Le bâtonnet peut être utilisé sur le chant pour tout graphisme. En superposition, les traits ouvrent la voie à des effets optiques de matière et de profondeur.

Et le pastel n’a pas encore dévoilé qu’il se prêtait avantageusement aux techniques mixtes ! Sous forme de rehauts, le trait de pastel nourrit généreusement une œuvre de sa riche texture. En contact avec des médiums à bon pouvoir d’accroche au support, le pastel se stabilise en incandescent parasite !En outre, le pastel est un médium dont la facture est aussi expressive en dessin qu’en peinture ! Quelques traits sur une feuille et jaillissent opulence de substance, intensité de coloris, vibrations de lumière. Puissant est le trait de pastel d’un dessin spartiate ! Quand la poudre recouvre complètement le support, à la manière de la peinture, un excès de riche matière risque à la limite de s’annihiler.

Voici quelques exemples d’innovations à partir d’oeuvres de peintres à sensibilité intimiste : Chardin, Degas, Redon, Rouault.

Jean Siméon Chardin

Autoportrait au crayon, 1775 – 1779. Pastel sur papier bleu.
Musée du Louvre, Département des Arts graphiques (Image en provenance de www.insecula.com)

« On se sert des couleurs mais on peint avec le sentiment !» ChardinVenu tard au pastel, Chardin a l’autorité pour le prendre d’assaut en toute hardiesse, à l’encontre de la séduisante texture raffinée des pastels académiques du XVIII° siècle, souhaitant démontrer l’égalité hiérarchique pastel – peinture à l’huile. (Rosalba Carriera, Quentin de la Tour, Perroneau, Liotard …)

Le « sentiment » de Chardin devait être puissant étant donné la force de ses touches de pastel individualisées, laissées à l’état brut, épaisses, carrées, et juxtaposées à des surfaces non estompées, donc propres à la palpitation du grain pigmenté.

Les innovations techniques de Chardin sont aussi probablement liées pour une part à sa vue devenue très déficiente, qu’il compensait, de la sorte, par des effets audacieux de couleur-matière. Pour des raisons analogues, Degas aussi se débridera dans le pastel.

Cet autoportrait recueilli, tout en pénombre, est l’une de ses dernières oeuvres. Le regard, déjà détaché du monde, frappe pourtant celui du spectateur de façon déterminée en signe bienveillant de transmission.
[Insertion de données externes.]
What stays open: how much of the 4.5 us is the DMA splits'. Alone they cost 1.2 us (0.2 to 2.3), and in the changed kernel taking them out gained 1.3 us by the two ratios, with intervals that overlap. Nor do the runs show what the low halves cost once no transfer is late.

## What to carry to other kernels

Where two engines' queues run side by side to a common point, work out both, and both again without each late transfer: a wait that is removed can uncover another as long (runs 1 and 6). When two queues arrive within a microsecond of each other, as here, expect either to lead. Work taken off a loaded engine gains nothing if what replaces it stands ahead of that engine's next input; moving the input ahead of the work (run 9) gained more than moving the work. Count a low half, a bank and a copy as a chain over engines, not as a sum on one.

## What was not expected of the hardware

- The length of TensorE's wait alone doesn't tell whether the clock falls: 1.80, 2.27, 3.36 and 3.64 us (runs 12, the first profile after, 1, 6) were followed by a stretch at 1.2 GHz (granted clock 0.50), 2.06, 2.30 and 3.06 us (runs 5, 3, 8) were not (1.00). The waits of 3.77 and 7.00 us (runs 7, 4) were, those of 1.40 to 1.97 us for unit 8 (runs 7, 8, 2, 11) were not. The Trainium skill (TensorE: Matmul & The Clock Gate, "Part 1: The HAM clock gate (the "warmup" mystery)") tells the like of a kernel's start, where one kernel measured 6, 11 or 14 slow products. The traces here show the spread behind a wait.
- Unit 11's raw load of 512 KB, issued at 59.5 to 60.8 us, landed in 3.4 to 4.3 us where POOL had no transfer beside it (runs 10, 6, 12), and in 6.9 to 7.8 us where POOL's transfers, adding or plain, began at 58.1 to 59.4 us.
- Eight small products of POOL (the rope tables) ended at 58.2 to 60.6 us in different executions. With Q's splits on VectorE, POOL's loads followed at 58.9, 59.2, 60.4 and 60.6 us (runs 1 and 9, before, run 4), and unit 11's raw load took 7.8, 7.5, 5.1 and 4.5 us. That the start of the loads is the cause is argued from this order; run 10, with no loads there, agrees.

Des éclats écrasés de rouge vermillon sur les mains et sur des parties du visage, contrastés de lueurs bleues et vertes, préfigurent le fauvisme et les coloristes de la peinture moderne de Jawlenski à de Staël.

Et en exergue du portrait, né de la main de l’artiste, le rouge ardent de ce bâtonnet de pastel, chargé de silence fervent comme une main éclairée à la bougie dans une peinture de Georges de La Tour ! Pierre Rosenberg (Historien d’art) commente ainsi la symbolique du bâtonnet « Dans son dernier pastel, Chardin utilise une seule tache rouge représentant un crayon de couleur. Une manière de dire : jusqu’à la fin, c’est avec cela que je m’exprimerai. »

Edgar Degas

Femme s’essuyant les cheveux, pastel, vers 1905-1910
71.1 x 62.2 cm, Norton Simon Foundation, Pasadena
(
Image extraite du livre « Degas, les nus » de Richard Thomson. Nathan)
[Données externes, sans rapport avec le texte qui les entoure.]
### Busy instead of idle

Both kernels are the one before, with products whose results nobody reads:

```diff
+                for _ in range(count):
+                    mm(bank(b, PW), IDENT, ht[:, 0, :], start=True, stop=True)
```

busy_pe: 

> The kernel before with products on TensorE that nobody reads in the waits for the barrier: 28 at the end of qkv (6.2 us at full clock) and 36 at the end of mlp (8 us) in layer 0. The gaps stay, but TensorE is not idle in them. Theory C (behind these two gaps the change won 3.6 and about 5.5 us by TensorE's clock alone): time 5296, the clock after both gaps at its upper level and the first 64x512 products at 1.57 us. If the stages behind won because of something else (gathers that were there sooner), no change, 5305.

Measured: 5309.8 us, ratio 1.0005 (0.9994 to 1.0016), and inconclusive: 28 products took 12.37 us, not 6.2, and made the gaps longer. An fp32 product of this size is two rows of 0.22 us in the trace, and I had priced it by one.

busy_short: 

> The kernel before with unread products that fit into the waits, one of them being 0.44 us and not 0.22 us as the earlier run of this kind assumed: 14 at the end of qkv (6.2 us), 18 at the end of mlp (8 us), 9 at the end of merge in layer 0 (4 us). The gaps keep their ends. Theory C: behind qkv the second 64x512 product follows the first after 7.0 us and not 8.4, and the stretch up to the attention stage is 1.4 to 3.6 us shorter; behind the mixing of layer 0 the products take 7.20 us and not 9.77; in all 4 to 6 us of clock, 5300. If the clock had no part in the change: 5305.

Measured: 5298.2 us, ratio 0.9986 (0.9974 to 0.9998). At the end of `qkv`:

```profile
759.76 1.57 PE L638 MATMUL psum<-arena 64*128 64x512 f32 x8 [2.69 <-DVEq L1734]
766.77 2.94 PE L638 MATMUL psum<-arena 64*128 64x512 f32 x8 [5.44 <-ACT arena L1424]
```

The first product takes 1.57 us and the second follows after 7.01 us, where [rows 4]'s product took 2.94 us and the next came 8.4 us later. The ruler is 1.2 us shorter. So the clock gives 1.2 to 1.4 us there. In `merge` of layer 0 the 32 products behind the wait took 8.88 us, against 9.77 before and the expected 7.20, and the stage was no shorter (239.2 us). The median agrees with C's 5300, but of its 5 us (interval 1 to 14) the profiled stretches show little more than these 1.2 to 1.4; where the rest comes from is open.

La matière des pastels de Degas est constituée de lignes, le dessin étant primordial chez lui. Degas peut multiplier les superpositions de poudre du pastel car il en fixe chaque couche. Des réseaux de vives hachures, enchevêtrées par le biais des superpositions, créent profondeurs, transparences, reflets nacrés, toute une épaisseur luxuriante comme la chair domptée d’éclairs des nus tardifs.

Le nu observé ici semble outrepasser les limites dissonantes des couleurs coutumières du peintre. Degas, en sa vue affaiblie, se laisse aller à l’abandon de tout perfectionnisme sur ce modèle dont il a exécuté auparavant des séries jusqu’à la saturation ! Noter combien les biffures rageuses au pastel lactescent s’éclairent de lustre sur les trames hachurées de demi-teintes sombres des sous-couches.
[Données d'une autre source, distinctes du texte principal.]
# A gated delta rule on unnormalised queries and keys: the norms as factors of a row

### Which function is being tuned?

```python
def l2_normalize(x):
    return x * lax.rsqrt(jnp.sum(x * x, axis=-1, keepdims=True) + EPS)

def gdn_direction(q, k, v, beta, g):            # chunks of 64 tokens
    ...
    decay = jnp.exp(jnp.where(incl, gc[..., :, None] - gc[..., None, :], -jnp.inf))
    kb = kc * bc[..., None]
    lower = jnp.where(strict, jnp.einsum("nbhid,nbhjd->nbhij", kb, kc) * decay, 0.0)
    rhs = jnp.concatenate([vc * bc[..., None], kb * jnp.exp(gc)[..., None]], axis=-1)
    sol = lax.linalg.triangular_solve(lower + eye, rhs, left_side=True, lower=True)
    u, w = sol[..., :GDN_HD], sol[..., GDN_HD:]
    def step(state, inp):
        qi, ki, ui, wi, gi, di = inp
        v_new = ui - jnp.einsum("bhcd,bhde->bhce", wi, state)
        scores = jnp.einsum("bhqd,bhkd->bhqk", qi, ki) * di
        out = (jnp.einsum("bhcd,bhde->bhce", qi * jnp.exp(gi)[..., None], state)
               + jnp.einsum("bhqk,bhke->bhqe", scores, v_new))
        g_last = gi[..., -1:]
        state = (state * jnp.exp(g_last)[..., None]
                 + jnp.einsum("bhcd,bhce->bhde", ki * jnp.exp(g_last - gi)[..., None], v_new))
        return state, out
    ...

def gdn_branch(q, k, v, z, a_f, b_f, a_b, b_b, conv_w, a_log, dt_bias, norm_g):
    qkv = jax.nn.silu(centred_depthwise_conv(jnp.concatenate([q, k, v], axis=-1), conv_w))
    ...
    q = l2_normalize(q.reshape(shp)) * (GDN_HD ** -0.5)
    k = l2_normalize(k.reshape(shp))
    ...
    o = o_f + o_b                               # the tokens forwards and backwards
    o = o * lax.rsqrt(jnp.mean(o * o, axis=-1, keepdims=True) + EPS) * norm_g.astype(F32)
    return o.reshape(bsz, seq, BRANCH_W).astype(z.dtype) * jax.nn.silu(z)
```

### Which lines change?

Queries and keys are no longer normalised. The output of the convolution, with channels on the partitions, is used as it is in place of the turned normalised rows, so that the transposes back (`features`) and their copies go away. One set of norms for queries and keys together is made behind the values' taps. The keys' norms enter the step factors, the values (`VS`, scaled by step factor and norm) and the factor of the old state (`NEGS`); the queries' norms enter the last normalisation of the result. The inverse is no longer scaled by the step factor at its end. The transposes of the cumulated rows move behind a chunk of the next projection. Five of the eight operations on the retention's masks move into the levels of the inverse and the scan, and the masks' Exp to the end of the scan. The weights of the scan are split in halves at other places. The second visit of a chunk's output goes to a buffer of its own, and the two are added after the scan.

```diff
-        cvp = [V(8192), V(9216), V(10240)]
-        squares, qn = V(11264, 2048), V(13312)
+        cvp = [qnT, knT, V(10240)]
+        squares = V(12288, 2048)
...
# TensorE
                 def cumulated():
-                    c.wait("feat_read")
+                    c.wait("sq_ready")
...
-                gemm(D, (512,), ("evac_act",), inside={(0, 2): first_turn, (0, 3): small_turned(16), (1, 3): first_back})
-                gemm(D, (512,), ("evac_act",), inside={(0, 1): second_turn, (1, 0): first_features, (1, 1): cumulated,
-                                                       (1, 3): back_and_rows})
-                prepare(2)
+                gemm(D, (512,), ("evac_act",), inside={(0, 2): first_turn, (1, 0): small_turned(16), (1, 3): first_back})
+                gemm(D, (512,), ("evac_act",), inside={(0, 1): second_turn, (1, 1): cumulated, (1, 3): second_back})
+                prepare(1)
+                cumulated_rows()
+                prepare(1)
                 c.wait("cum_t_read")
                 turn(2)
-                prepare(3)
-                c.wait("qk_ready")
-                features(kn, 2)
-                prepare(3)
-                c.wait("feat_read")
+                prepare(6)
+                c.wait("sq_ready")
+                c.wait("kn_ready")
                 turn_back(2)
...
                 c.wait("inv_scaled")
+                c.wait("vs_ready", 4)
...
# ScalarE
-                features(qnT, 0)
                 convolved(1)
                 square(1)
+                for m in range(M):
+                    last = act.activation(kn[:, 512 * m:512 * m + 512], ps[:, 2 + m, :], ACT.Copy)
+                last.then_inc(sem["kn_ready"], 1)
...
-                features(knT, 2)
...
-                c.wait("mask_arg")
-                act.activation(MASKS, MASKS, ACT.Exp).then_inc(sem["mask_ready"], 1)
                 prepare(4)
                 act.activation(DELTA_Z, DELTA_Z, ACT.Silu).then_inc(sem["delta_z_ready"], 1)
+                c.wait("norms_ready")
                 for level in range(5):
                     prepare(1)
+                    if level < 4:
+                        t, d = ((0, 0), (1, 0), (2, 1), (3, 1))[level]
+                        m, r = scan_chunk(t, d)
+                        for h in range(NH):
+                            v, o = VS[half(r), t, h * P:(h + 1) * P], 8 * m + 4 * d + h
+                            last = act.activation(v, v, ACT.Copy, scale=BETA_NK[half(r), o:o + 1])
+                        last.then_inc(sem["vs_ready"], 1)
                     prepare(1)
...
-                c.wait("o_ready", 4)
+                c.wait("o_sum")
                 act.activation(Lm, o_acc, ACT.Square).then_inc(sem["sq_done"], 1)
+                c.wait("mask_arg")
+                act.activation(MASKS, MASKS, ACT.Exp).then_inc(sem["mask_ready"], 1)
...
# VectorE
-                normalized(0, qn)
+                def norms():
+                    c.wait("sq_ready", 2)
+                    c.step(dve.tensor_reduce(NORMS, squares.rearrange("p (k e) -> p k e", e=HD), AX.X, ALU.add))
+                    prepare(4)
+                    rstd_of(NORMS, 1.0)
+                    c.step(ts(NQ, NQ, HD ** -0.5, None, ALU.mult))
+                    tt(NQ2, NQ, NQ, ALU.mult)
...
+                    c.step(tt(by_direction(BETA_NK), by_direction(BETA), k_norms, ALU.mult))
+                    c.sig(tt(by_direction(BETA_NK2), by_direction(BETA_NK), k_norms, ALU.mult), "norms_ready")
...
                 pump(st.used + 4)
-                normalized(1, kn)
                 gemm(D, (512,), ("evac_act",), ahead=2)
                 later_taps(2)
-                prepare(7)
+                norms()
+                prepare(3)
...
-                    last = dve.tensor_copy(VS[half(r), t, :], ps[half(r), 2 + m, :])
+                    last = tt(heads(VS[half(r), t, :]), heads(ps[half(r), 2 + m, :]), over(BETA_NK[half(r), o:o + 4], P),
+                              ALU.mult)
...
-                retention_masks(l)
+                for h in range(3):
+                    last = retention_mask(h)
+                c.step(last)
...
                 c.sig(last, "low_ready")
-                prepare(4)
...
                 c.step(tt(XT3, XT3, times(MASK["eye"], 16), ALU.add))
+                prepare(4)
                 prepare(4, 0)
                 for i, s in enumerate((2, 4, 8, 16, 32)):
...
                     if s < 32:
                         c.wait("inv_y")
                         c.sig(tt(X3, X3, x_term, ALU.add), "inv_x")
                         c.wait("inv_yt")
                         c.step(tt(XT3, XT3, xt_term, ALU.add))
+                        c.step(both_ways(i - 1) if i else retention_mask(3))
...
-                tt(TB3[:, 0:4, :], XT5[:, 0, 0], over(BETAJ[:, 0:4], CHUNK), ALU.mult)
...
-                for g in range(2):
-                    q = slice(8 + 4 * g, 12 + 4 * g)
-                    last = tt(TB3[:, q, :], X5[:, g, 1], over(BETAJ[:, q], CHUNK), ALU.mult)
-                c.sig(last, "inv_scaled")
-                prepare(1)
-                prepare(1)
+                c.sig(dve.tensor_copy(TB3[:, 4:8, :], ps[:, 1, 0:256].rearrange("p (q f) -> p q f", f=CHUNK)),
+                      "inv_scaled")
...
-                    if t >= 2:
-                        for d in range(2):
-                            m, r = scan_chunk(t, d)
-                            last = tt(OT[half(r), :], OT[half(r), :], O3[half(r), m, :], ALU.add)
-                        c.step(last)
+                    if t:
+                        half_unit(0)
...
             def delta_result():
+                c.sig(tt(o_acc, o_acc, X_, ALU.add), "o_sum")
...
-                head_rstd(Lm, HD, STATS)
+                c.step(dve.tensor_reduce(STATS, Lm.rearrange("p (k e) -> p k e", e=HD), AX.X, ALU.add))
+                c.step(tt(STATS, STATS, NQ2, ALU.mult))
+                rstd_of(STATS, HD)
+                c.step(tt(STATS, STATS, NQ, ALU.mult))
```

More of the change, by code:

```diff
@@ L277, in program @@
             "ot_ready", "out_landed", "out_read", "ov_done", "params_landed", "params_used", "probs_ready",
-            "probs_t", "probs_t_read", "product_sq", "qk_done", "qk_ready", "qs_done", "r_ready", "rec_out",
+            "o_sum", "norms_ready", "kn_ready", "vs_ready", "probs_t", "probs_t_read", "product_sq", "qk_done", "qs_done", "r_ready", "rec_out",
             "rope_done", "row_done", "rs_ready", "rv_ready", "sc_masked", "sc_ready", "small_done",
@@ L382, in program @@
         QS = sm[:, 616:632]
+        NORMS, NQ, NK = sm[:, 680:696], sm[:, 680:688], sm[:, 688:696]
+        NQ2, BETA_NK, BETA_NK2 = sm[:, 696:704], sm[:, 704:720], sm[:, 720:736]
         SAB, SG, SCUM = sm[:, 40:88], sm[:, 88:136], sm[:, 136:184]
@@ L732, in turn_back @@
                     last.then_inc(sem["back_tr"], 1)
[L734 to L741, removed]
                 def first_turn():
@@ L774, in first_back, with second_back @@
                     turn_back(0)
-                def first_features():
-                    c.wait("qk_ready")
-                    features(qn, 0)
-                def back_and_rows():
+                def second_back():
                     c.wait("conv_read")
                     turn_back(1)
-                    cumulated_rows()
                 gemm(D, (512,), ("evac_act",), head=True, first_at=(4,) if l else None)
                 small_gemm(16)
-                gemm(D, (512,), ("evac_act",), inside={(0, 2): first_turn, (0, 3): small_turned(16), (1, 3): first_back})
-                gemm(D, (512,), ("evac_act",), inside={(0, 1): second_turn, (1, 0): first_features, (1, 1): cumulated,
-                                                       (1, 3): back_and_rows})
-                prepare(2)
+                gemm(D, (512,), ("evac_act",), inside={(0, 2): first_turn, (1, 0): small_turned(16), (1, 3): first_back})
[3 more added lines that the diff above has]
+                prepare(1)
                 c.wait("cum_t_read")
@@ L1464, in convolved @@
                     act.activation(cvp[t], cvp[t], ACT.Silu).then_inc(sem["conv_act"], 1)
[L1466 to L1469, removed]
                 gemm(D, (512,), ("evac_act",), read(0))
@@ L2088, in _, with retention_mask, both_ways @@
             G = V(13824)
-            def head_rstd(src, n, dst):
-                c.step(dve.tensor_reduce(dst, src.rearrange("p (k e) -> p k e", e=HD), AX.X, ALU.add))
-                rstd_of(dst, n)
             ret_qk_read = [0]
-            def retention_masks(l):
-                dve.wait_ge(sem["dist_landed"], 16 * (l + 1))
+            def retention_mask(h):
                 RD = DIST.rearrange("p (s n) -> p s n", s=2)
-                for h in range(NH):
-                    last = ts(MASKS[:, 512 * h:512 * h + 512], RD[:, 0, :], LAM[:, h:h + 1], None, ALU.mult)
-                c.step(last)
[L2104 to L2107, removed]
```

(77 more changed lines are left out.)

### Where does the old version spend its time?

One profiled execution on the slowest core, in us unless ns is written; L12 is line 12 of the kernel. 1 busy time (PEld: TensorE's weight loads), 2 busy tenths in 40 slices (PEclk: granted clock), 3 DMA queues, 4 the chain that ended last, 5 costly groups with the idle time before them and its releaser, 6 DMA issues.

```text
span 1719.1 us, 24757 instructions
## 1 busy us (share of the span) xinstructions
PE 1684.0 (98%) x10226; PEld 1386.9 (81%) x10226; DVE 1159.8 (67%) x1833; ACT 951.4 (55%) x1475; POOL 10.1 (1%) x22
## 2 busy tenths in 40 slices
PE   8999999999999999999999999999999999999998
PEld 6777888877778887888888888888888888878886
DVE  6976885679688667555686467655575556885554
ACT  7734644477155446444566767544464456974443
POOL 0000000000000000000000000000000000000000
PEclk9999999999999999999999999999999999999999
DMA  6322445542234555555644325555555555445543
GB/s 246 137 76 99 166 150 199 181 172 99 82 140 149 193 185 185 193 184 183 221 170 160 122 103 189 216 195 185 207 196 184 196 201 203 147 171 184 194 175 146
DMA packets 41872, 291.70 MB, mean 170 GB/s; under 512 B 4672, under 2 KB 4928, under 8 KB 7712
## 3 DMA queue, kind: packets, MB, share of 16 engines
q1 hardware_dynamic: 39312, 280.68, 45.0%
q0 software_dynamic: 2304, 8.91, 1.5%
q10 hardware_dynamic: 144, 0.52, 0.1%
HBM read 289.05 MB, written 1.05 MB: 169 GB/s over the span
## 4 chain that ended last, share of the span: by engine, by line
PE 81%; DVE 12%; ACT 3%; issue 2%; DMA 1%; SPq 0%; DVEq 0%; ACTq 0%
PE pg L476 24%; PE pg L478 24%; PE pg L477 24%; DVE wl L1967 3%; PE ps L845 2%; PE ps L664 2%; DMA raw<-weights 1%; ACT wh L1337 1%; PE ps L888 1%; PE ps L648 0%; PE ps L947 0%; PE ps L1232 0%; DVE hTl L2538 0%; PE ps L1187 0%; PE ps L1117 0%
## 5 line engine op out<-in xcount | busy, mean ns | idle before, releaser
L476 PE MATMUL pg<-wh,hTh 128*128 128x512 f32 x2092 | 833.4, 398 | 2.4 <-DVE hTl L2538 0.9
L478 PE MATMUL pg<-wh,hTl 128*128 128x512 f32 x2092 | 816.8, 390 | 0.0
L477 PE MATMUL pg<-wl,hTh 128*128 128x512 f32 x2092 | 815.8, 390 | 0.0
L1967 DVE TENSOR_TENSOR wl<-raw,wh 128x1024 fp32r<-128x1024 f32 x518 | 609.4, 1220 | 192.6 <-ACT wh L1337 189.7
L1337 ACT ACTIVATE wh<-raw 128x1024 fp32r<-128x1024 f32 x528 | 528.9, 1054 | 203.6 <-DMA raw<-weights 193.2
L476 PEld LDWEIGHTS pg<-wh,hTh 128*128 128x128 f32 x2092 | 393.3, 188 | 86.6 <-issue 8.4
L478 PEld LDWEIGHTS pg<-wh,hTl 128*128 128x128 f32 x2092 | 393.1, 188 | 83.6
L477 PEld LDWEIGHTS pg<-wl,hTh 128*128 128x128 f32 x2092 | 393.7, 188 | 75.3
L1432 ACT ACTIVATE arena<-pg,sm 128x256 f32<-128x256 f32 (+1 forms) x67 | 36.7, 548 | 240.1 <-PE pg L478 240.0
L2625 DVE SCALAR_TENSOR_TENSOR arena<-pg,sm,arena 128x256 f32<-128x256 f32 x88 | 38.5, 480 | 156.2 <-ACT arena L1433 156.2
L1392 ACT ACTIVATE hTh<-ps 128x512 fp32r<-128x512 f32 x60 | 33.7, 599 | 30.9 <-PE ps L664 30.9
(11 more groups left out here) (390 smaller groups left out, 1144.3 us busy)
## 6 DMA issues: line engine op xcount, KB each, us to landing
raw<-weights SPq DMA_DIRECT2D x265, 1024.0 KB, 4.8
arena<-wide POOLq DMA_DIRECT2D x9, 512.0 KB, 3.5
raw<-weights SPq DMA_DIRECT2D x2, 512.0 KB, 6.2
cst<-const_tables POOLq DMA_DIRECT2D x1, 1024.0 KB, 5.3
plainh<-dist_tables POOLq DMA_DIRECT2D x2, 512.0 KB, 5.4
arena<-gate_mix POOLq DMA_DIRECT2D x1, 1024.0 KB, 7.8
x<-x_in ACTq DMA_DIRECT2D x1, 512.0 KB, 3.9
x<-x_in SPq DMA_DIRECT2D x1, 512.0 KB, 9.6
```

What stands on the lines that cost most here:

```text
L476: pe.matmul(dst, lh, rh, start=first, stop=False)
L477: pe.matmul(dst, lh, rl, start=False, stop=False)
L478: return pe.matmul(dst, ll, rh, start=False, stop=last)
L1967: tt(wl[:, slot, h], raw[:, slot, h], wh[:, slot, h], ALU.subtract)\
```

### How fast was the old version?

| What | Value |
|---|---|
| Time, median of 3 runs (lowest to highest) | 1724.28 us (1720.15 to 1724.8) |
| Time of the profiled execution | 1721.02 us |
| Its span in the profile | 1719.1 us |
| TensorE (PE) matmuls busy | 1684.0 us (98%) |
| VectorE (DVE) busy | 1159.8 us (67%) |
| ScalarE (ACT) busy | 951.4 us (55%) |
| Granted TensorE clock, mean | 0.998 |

Le nu prend alors son autonomie vibratoire et les deux pans de la serviette blanche s’ouvrent comme une coque de mer sur un nu rose cuisse de nymphe, discordant sur le fond saumoné, hachuré rose et jaune, de la tapisserie !

Odilon Redon

Jeanne d’Arc, vers 1900 Pastel, 27.5 x 52 cm.
Musée d’Orsay, Paris (Image extraite du livre “Redon” chez Taschen, 1995)

Les contours incertains de l’œuvre au pastel conviennent à Redon, peintre de l’intériorité. Effets fugitifs, évocateurs, modelé diffus, texture éphémère. « Mes dessins inspirent et ne se définissent pas. Ils ne déterminent rien. Ils nous placent, ainsi que la musique, dans le monde ambigu de l’indéterminé »

Chez Redon le pastel effleure le support. C’est le cas de ce portrait symbolique de Jeanne d’Arc. Une couche de pastel à main levée suffit à faire vibrer la couleur. La poudre rouge Cadmium posée sur le support de papier noir, contrastée dans les interstices de quelques ponctuations Outremer et ensoleillée d’un peu de jaune par endroit, ruisselle de lumière ; le rouge devient une forêt de magma sur laquelle se découpe le profil impassible du sujet coiffé d’un chignon d’abondance phosphorescent d’entrelacs ciselés comme un vitrail de feuilles, (y médite une divinité dans la nature ?) finalement voilés d’estompe et d’une nuée de sulfate !

D’autre part, la simplicité de la composition donne intemporalité à l’œuvre. Profil émergeant d’une fresque de Piero della Francesca ou d’une bande dessinée moderne ? La bulle soufflée, pastellée sans fusion, à même le fond noir, reluit comme un cristal de voyance ; descend du ciel profond en poisson cosmique !

Georges Rouault

Le chahut, 1905 – Aquarelle et pastel, 71 x 55 cm.
Musée d’Art moderne, Paris
(Image extraite de “Rouault” by Bernard Dorival, Flammarion 1992)
Le pastel apprécie d’être travaillé en techniques mixtes. Il bonifie d’autres techniques, que ce soit en rehauts ou en mixité. De plus, travaillés en mélange avec d’autres médiums, notamment aqueux, les pigments bénéficient d’une bonne adhérence au support.
« Le chahut » est une œuvre enlevée, dessinée dans une farandole d’eau et de poudre. En crête de vague, surgit la férocité de la danseuse en un tournoiement de lacis lancés à l’aquarelle et de dispersion de pastel bleu persan et mauve rougeâtre.

 

Du pastel vient pondérer cette envolée tantôt traversé d’aquarelle à la flaque, tantôt recouvrant par endroit des plages aquarellées, de rehauts nerveux. Les deux médiums se boivent l’un l’autre, jusqu’à brouiller les pistes, sauf quand le pastel est essaimé en transparence sur des réserves blanches du papier.